L’anticorpo monoclonale che blocca l’Alzheimer: «Servono soldi per testarlo sull’uomo»

Paolo Calissano, neuroscienziato dell’Ebri: nei topi funziona

Pietro Calissano, neuroscienziato, per quarantanni collaboratore di Rita Levi Montalcini e fondatore con lei di Ebri, lo European brain research institute, o Istituto europeo per la ricerca sul cervello, dice che l’istituto ha messo a punto un vaccino per l’Alzheimer. Attualmente viene iniettato sulla coda dei topi e funziona. Il vaccino è stato brevettato, ma nessuna azienda ha ancora adottato la sperimentazione sull’uomo.

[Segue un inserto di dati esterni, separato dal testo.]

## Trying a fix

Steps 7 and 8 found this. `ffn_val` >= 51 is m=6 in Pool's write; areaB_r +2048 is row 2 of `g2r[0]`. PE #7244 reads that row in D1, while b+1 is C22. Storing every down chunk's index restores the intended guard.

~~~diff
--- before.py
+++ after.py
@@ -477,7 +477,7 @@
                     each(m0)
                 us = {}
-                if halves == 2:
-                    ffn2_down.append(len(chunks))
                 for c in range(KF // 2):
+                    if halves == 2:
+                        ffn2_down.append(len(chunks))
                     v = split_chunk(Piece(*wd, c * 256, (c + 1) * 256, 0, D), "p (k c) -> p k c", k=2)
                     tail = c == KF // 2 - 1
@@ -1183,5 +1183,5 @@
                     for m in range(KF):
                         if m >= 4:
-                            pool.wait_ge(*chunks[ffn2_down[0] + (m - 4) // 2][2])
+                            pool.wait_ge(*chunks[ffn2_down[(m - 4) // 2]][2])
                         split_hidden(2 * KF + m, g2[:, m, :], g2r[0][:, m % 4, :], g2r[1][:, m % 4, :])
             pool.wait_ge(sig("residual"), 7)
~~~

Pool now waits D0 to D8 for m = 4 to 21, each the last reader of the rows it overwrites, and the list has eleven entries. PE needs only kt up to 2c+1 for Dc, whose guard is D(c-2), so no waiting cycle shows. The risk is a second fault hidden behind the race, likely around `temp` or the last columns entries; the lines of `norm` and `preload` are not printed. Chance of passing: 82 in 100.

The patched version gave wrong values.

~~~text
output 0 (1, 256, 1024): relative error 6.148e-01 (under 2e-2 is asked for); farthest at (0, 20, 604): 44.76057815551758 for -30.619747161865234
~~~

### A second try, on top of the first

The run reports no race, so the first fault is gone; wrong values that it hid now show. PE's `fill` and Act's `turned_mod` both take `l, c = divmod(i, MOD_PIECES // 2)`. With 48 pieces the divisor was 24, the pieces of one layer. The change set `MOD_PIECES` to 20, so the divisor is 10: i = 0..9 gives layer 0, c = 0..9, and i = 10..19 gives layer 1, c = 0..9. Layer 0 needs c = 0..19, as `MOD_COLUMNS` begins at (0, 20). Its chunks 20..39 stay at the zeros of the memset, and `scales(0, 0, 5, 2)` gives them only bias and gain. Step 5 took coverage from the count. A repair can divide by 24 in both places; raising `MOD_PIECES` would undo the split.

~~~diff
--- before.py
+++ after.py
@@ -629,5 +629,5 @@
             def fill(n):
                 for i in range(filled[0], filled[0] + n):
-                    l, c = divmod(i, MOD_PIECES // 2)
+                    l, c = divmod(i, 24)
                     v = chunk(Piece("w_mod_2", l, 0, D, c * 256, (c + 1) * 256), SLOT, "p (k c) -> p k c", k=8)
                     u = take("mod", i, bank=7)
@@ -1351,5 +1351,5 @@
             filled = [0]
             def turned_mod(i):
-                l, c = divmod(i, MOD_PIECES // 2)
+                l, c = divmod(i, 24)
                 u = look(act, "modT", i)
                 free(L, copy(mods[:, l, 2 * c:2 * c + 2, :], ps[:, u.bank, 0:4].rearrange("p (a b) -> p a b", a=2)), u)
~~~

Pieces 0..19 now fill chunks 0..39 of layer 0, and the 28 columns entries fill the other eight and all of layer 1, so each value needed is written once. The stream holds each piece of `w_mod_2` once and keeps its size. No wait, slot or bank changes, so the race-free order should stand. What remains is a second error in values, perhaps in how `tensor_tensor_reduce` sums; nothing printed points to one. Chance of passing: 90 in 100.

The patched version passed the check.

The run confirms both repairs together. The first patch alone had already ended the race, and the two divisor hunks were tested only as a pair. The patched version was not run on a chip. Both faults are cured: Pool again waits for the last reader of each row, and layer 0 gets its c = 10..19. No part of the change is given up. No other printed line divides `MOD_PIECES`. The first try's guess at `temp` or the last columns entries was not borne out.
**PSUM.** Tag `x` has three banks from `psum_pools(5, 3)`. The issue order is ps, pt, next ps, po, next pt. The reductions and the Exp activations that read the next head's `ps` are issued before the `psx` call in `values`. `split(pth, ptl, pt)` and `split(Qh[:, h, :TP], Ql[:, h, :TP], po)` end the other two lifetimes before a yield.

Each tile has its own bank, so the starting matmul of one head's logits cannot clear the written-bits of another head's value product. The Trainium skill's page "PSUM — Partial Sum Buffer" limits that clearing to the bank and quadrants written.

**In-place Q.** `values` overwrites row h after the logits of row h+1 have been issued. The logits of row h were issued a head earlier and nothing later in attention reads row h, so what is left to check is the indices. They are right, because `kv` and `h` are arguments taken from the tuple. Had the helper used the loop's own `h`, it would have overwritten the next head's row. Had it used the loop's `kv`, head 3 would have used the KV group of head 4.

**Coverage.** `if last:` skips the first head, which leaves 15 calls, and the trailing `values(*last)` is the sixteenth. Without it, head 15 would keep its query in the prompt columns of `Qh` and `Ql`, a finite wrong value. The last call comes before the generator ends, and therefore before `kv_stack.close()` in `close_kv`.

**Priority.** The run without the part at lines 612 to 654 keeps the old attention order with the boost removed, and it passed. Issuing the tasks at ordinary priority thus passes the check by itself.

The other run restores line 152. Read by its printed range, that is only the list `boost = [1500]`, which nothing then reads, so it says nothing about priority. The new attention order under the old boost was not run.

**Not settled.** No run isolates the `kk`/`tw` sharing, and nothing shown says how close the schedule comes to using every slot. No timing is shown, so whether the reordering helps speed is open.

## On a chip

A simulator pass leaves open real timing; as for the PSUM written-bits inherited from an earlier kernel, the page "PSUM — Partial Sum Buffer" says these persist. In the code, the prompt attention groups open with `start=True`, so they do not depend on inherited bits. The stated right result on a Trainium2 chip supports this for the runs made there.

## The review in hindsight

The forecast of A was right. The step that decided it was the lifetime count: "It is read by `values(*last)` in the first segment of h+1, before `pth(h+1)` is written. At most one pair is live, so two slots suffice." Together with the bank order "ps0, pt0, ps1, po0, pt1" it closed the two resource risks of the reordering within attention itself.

La scienziata Giusy Amadoro, che guida il progetto, dice che la parola “vaccino” non è la più adatta: «Il nostro è un anticorpo monoclonale realizzato in laboratorio, diretto contro un frammento di una delle proteine responsabili della morte dei neuroni, la tau. È somministrato quando la malattia è già presente, non per prevenirla. Non fa regredire i sintomi, ma ne blocca l’avanzare. Una linea di ricerca simile portata avanti al gruppo di Antonino Cattaneo della Normale di Pisa», dice a Elena Dusi di Repubblica.


Un milione di euro

Il ministero dell’Università ha appena garantito a Ebri un milione di euro. Ma non bastano: «Siamo un istituto di ricerca di base, e già fatichiamo a ottenere i fondi per andare avanti. Un conto trovare 50-100mila euro per mettere a punto un vaccino che funzioni sui topi. Un conto sono i test sull’uomo, che richiedono 5-10 milioni. Lì deve intervenire un’azienda farmaceutica. Noi abbiamo ricevuto manifestazioni di interesse, ma mai offerte concrete». Poi Calissano spiega a chi darebbe il Nobel: «A chi definirà i reali limiti del nostro libero arbitrio. Più facciamo ricerca, più ci rendiamo conto di quanto sia ridotto e circoscritto. Una scoperta recente è che il cervello può inviare a un muscolo l’ordine di muoversi prima ancora che ce ne rendiamo conto. Come se il cervello decidesse cosa fare in anticipo rispetto alla nostra volontà. La domanda allora è: siamo davvero noi a stabilire coscientemente le nostre azioni?». Infine, il ricordo di Rita Levi Montalcini: «”Vengo a prenderla a mezzogiorno al suo albergo”, mi disse per telefono quando mi candidai a lavorare con lei. Era il 1965, io mi ero appena laureato, mentre lei era già una scienziata affermata.


Rita Levi Montalcini

Calissano prosegue: «Quando la vidi trovai molto pertinente la descrizione fatta da Primo Levi: una fragile signora dal carattere di ferro e con il portamento di una principessa. Nel laboratorio del Cnr che aveva fondato due anni prima ci mettemmo a discutere seduti su due sgabelli da pari a pari. C’era una massima di Einstein alle sue spalle: “L’immaginazione è più importante della conoscenza”. Ancora oggi non finisco di riconoscere quanto sia vero. Ogni mattina, arrivati in laboratorio, mettevamo sul tavolo le nostre idee davanti a un caffè. Anche i più giovani parlavano senza inibizioni. L’ho sempre trovato un metodo molto rassicurante e incoraggiante, capace di tirare fuori il meglio da ognuno».